Singapur continúa consolidando su modelo de ciudad inteligente con una infraestructura de movilidad que busca adaptarse a las necesidades de los distintos usuarios de las vías. Uno de los ejemplos más destacados es Green Man+, un sistema que permite ampliar el tiempo disponible para cruzar en determinados semáforos peatonales para adultos mayores y personas con discapacidad.

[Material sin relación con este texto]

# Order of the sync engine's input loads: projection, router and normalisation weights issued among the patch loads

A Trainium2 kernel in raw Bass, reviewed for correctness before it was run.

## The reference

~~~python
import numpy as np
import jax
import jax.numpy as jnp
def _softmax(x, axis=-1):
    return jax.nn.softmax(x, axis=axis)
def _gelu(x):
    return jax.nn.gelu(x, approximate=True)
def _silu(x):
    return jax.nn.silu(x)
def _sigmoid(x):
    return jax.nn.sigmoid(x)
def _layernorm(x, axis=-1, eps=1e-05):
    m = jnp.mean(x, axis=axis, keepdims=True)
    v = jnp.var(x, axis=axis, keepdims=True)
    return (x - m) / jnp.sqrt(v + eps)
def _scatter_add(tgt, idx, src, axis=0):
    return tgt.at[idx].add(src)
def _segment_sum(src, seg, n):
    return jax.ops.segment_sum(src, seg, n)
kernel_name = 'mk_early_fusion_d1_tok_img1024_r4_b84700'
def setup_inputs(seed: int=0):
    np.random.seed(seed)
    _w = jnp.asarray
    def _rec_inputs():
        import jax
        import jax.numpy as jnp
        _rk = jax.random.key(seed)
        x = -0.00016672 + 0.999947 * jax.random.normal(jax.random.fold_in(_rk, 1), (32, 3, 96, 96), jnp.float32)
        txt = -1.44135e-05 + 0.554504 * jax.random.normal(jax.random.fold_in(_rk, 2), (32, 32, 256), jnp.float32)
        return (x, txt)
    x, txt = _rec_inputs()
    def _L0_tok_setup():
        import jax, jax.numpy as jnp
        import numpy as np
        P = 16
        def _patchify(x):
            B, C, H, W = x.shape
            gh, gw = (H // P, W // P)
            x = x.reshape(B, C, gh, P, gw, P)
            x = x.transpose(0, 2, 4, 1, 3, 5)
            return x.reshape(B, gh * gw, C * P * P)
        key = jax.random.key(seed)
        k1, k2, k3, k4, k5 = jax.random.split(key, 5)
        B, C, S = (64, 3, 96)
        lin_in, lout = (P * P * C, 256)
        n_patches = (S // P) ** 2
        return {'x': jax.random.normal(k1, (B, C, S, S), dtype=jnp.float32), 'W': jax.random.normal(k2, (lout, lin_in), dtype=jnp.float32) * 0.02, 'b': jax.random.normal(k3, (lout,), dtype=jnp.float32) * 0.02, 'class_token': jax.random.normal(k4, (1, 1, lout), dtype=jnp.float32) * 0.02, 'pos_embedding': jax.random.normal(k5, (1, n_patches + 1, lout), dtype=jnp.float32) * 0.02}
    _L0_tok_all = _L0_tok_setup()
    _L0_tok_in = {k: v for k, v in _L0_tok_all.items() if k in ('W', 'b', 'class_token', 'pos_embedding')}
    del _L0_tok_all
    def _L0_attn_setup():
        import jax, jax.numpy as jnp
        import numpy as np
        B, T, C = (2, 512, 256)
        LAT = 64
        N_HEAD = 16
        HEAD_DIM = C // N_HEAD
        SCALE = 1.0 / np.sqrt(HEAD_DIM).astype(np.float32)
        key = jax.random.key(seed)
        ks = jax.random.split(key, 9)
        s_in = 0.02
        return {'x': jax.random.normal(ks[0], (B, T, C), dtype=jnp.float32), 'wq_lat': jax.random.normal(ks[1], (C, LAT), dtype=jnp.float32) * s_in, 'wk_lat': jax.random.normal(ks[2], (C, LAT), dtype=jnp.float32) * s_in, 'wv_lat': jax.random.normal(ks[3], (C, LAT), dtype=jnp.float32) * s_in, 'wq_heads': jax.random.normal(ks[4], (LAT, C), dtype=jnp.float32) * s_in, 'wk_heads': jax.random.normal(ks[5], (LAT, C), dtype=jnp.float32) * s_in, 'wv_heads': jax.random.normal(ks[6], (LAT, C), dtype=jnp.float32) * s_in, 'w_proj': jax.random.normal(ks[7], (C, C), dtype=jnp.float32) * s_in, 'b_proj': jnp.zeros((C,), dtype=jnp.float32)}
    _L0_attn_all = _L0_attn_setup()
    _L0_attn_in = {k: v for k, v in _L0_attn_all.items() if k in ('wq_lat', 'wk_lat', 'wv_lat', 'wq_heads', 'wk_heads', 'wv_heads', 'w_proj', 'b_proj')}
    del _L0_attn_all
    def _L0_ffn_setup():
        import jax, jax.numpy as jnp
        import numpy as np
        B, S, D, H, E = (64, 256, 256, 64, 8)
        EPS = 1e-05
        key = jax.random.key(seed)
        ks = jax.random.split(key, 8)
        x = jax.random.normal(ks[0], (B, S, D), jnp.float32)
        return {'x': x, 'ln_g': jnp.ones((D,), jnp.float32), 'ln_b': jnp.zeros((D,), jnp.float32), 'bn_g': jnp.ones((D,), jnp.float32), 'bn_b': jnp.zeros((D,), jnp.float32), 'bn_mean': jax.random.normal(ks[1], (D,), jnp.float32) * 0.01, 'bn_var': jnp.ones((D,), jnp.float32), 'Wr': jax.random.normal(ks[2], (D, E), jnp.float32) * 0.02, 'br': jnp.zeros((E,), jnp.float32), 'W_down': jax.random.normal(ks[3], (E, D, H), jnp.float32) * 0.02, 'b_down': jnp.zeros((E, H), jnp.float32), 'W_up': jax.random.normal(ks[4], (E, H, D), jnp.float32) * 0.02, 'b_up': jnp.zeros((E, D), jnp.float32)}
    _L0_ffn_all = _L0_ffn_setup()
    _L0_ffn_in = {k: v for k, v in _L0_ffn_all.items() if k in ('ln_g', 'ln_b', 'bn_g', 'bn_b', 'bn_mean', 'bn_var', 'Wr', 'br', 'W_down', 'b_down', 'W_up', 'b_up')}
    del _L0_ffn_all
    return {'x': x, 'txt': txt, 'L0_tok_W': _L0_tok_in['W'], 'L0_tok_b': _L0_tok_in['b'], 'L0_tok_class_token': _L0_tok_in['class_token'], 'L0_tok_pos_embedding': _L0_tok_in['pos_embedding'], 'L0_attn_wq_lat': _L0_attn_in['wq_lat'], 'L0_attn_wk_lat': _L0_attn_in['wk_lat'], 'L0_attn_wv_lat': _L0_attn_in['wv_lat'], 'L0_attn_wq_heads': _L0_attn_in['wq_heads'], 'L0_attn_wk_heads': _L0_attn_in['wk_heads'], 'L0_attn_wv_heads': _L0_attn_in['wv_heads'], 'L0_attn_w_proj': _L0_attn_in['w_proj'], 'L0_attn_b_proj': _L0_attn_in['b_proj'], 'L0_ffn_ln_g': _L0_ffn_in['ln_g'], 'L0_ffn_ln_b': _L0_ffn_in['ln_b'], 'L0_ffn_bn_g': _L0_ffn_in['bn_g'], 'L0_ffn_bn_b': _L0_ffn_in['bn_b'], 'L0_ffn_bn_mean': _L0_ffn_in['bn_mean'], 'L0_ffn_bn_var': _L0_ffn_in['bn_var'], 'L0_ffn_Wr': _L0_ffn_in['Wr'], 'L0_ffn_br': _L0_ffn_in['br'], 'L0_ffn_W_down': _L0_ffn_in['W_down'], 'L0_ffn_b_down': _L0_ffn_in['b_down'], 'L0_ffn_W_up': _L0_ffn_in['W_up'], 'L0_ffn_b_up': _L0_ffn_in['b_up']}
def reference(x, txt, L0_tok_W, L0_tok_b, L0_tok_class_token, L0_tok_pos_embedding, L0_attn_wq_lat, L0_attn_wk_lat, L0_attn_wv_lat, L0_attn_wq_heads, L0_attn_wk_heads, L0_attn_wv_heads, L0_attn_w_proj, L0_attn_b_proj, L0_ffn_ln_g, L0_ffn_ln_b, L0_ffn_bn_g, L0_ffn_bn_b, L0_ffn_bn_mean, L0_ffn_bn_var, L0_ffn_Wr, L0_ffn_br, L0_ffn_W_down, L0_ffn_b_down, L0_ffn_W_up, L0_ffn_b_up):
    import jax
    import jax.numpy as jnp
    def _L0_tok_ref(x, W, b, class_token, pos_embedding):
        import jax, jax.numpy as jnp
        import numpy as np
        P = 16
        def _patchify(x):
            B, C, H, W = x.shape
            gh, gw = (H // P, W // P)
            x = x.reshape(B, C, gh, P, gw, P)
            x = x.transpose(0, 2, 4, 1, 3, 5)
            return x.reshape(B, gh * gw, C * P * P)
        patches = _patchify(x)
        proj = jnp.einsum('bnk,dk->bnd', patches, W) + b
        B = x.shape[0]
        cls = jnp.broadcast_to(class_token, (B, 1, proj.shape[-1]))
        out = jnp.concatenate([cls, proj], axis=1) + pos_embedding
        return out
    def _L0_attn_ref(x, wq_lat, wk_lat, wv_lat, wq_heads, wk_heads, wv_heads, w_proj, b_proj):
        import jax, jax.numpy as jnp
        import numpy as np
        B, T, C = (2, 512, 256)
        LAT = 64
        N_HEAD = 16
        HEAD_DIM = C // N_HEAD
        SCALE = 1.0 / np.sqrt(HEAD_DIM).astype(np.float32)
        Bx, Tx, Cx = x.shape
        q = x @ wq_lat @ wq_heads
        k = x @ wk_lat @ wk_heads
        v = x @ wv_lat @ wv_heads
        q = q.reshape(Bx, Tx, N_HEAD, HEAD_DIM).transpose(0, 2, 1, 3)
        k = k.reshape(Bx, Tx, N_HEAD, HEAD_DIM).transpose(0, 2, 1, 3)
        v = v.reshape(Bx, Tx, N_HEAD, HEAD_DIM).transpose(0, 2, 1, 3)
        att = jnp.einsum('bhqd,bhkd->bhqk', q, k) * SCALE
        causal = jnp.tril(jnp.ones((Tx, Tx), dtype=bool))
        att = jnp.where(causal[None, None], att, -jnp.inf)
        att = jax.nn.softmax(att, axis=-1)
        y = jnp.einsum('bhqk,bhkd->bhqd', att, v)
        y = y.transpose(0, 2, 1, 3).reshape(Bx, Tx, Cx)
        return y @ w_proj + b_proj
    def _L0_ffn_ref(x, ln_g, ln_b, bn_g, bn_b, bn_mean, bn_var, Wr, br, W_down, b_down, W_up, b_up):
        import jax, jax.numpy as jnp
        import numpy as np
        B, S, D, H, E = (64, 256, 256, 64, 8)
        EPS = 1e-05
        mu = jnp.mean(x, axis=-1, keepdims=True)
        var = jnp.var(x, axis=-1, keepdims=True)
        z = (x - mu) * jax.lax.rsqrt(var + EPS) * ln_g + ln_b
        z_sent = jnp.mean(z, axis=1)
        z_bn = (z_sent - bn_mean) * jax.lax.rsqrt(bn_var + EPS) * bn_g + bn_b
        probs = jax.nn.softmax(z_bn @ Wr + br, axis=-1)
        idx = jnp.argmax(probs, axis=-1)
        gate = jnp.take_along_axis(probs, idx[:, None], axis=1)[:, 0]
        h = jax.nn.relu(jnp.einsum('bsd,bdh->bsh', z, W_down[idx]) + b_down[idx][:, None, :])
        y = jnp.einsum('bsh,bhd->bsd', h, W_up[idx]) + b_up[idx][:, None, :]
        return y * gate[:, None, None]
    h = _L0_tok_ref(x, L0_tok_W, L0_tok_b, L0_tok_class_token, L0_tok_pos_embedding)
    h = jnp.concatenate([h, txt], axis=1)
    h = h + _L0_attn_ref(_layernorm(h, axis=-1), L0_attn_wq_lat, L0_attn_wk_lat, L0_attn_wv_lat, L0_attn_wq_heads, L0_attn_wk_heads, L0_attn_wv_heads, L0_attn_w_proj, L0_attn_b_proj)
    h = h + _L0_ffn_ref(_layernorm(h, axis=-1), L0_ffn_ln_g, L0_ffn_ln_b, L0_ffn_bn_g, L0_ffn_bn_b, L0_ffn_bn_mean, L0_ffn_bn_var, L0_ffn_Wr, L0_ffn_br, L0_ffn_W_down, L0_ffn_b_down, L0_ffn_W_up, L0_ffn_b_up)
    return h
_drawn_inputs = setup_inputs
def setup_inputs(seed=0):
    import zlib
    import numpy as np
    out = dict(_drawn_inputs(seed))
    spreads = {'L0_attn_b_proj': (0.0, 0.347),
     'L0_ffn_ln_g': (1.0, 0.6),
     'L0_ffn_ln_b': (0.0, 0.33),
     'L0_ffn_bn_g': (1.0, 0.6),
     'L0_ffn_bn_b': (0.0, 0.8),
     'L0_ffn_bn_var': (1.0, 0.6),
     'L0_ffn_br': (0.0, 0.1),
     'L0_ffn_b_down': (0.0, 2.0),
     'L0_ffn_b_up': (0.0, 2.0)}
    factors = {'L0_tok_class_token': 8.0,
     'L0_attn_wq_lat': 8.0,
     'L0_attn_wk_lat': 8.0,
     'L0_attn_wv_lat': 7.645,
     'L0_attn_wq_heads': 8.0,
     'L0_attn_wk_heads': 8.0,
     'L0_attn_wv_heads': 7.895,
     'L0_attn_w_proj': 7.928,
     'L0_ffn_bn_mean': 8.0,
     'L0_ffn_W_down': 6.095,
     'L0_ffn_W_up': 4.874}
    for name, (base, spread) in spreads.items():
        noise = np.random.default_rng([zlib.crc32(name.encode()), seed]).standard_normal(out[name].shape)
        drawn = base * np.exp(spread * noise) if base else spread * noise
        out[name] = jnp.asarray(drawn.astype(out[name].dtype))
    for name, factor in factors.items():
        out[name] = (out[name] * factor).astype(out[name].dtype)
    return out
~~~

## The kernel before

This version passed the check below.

Sin embargo, es importante precisar un aspecto de la información que ha circulado sobre esta tecnología: el sistema oficialmente desplegado en Singapur no consiste, por ahora, en una red generalizada de cámaras de visión artificial que mida automáticamente la velocidad de cada adulto mayor y modifique el semáforo en tiempo real. La solución implementada por la Autoridad de Transporte Terrestre de Singapur, conocida como LTA, funciona principalmente mediante tarjetas de concesión que los usuarios pueden acercar a un lector para obtener tiempo adicional de cruce.
La idea, no obstante, forma parte de una evolución más amplia hacia infraestructuras capaces de responder de manera inteligente a la presencia y las necesidades de los peatones. Sensores, cámaras de monitoreo, sistemas de detección y algoritmos de gestión del tráfico ya forman parte del ecosistema tecnológico de la ciudad.
Un problema cotidiano: no todos los peatones caminan a la misma velocidad
Cruzar una avenida puede parecer una actividad simple, pero para una persona mayor o con movilidad reducida puede convertirse en una situación de presión. Los tiempos de los semáforos tradicionalmente se calculan tomando como referencia determinadas velocidades de desplazamiento y características físicas de cada cruce.
Esto significa que una persona que camina más lentamente puede sentirse obligada a apresurarse para llegar al otro lado antes de que el semáforo cambie.
Singapur ha intentado abordar este problema mediante diferentes estrategias de infraestructura. En las denominadas Silver Zones, áreas diseñadas especialmente teniendo en cuenta a la población de mayor edad, se aplican medidas como velocidades vehiculares más bajas, modificaciones en el diseño de las calles y tiempos de cruce adaptados a una velocidad de caminata menor.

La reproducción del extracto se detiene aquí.